- [PROBLEM DETAILS]
Among the entries below, find the lines with the word "same" and return them.

[Extracted data entries]
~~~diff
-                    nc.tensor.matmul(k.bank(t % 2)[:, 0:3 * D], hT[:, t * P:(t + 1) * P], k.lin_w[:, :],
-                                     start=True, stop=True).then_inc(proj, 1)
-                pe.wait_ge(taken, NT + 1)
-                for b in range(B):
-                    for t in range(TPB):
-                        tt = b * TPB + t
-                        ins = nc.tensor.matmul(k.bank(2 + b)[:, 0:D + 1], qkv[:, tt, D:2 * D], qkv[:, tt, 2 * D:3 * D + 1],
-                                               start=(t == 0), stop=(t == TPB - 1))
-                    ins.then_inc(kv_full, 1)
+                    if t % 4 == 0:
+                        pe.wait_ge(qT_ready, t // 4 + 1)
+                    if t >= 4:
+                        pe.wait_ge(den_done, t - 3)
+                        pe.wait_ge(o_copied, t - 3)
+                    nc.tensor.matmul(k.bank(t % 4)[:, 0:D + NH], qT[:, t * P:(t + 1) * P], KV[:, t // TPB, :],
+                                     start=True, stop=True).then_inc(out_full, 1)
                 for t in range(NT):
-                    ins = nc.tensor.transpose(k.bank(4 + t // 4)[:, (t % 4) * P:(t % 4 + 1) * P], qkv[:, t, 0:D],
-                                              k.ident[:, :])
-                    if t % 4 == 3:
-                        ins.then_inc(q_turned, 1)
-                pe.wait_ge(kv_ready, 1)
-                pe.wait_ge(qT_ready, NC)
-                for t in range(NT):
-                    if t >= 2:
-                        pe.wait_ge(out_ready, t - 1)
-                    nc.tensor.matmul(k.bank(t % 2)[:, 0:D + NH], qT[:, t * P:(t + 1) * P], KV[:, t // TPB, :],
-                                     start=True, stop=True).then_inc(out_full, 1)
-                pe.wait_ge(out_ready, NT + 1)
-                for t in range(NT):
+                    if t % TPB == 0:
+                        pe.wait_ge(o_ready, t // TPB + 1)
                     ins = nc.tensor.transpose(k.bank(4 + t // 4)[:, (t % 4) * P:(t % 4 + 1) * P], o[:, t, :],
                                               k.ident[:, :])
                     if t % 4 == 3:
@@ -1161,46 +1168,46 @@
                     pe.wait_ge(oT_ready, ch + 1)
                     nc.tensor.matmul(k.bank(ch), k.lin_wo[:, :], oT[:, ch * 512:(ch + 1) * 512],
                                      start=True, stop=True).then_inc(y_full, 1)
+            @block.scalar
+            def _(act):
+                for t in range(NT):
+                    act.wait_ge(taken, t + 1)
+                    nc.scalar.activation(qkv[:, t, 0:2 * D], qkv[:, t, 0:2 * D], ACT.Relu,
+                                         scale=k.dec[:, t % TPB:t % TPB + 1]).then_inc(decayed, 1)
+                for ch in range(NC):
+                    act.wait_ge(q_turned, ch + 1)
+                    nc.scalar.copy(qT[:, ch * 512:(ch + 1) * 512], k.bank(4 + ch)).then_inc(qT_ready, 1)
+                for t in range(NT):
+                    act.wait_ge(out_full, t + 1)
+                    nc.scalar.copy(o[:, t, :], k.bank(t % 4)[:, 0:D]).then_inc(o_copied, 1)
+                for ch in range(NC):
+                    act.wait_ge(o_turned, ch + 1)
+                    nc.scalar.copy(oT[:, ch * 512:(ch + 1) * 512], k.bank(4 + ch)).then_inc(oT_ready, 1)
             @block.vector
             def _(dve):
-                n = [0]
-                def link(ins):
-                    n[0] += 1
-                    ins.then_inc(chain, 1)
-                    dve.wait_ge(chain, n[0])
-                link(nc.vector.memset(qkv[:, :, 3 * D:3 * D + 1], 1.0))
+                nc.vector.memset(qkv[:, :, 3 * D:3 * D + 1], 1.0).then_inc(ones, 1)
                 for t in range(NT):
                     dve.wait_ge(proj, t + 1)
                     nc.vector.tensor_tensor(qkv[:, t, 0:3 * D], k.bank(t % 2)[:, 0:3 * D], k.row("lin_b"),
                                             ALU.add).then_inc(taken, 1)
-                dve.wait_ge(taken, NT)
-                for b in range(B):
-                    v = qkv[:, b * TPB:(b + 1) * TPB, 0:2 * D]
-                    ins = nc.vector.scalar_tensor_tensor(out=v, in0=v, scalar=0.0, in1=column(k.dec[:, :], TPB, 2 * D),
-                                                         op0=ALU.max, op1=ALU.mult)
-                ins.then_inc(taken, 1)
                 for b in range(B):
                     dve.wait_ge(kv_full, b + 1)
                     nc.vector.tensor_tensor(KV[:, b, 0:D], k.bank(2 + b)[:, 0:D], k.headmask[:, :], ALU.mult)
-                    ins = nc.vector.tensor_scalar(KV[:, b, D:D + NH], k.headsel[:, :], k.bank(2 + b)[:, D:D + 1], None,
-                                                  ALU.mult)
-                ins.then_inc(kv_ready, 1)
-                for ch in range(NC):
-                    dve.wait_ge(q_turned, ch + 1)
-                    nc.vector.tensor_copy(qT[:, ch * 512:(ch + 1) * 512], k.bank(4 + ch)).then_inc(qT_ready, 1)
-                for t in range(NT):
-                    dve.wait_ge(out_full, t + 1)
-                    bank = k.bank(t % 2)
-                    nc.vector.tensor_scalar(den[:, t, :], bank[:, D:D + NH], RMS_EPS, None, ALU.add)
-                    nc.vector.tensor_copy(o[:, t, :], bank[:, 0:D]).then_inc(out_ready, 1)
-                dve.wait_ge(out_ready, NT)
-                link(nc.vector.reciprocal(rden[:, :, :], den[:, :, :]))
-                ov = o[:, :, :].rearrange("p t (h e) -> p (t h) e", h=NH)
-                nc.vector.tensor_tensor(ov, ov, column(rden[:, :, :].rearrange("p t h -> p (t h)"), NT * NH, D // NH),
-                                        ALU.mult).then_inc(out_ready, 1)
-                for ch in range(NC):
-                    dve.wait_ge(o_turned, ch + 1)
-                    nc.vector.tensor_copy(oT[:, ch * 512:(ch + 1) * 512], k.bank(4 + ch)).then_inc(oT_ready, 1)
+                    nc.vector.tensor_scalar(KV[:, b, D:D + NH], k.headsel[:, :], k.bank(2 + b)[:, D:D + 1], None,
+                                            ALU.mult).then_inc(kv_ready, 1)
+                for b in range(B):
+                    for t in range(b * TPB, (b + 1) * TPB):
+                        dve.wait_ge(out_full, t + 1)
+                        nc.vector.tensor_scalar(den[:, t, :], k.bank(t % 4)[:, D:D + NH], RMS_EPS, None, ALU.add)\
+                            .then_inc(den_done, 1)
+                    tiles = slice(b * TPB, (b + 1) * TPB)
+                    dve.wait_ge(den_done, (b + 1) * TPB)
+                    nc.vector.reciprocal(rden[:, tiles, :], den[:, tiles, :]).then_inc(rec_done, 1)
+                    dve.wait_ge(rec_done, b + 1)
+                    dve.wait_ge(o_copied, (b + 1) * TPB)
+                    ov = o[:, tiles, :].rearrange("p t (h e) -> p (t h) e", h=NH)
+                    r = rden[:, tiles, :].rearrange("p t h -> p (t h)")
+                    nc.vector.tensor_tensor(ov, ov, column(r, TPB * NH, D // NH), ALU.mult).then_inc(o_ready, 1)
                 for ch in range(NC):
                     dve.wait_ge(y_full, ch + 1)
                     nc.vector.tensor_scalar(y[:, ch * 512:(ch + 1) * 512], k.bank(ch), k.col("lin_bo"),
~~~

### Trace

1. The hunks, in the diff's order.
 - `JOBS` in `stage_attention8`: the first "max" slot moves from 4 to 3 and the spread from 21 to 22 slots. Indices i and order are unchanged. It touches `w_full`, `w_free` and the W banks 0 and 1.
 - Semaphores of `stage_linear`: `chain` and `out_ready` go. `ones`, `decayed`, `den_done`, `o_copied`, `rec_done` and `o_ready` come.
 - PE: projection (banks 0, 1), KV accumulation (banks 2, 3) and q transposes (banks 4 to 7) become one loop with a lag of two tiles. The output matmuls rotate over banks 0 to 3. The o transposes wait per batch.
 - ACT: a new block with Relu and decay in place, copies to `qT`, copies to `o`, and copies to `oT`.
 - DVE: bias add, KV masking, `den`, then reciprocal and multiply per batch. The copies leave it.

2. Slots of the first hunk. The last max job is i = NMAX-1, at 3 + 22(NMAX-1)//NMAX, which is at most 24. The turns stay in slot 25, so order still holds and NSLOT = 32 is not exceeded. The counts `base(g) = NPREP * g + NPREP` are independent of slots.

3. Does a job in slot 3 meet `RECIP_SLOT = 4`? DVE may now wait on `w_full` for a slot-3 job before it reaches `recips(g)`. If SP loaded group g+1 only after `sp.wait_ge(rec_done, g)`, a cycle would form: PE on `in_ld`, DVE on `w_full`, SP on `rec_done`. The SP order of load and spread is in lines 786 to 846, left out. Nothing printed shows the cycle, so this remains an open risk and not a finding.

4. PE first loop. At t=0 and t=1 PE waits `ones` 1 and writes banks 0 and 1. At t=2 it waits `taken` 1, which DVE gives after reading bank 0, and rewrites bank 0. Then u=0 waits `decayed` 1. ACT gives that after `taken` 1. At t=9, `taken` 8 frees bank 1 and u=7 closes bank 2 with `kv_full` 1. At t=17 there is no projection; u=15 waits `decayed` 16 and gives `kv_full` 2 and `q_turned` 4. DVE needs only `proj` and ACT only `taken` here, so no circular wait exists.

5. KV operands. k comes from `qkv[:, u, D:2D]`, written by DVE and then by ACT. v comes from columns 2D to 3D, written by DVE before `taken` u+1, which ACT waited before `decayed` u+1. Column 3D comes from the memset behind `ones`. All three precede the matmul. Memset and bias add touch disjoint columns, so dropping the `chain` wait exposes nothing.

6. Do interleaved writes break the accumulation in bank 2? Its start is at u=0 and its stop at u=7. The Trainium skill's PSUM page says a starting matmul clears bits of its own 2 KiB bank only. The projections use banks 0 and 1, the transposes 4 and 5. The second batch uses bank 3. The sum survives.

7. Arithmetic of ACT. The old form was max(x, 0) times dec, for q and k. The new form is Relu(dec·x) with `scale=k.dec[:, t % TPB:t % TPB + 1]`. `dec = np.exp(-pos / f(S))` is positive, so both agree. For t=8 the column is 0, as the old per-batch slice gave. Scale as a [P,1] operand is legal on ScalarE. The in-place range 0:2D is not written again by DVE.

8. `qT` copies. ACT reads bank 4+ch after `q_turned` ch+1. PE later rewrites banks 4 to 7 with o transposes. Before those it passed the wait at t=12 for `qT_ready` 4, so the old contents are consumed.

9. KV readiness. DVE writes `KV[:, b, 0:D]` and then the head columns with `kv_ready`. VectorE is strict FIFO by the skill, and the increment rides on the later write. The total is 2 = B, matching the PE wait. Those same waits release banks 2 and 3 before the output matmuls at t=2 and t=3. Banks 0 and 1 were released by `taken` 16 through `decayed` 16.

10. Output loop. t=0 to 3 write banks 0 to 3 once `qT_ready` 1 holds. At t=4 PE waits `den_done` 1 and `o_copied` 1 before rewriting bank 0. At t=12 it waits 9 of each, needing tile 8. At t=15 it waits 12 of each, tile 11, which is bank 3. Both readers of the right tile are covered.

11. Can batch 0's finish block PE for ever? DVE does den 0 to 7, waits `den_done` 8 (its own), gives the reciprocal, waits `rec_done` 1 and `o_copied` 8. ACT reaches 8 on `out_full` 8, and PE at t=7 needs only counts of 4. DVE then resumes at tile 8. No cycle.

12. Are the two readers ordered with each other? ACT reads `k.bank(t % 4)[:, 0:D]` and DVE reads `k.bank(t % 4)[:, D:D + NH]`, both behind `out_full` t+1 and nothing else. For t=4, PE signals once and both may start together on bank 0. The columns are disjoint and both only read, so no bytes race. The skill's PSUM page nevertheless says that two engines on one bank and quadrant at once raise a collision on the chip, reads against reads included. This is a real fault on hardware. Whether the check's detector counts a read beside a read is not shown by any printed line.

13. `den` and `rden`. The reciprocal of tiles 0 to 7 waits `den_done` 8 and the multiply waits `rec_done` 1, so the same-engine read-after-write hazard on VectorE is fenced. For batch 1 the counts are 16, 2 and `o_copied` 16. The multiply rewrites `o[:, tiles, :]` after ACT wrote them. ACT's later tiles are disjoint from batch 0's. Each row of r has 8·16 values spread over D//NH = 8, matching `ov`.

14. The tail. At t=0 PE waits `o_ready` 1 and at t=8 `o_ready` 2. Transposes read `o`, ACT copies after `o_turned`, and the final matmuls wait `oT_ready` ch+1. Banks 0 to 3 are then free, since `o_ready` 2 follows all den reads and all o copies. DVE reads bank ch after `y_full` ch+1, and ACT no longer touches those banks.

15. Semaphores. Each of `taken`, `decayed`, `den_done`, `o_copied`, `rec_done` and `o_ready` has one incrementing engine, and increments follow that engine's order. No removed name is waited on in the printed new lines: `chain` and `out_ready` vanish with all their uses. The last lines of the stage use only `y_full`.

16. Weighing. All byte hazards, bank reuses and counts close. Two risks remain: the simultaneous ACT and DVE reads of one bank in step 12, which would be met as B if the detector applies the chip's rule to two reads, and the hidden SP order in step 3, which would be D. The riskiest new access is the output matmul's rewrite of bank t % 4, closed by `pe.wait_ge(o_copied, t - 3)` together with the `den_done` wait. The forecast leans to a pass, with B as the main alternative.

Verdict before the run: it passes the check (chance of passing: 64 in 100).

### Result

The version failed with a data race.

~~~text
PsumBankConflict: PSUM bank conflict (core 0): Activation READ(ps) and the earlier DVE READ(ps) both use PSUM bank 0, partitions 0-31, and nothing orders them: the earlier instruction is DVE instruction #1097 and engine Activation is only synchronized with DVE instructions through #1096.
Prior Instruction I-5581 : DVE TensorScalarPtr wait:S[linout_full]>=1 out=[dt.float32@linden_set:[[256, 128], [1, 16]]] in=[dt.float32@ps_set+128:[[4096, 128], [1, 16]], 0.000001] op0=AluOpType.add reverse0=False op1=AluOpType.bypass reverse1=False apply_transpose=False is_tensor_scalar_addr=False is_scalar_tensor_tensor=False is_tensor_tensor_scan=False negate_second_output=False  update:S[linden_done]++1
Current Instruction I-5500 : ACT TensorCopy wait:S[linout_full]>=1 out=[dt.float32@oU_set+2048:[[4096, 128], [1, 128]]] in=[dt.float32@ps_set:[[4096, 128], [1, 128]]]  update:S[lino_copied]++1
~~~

- [RESPONSE AREA]
9. KV readiness. DVE writes `KV[:, b, 0:D]` and then the head columns with `kv_ready`. VectorE is strict FIFO by the skill, and the increment rides on the later write. The total is 2 = B, matching the PE wait. Those same waits release banks 2 and 3 before the output matmuls at t=2 and t=3. Banks 0 and 1 were released by `taken` 16 through `decayed` 16.
13. `den` and `rden`. The reciprocal of tiles 0 to 7 waits `den_done` 8 and the multiply waits `rec_done` 1, so the same-engine read-after-write hazard on VectorE is fenced. For batch 1 the counts are 16, 2 and `o_copied` 16. The multiply rewrites `o[:, tiles, :]` after ACT wrote them. ACT's later tiles are disjoint from batch 0's. Each row of r has 8·16 values spread over D//NH = 8, matching `ov`.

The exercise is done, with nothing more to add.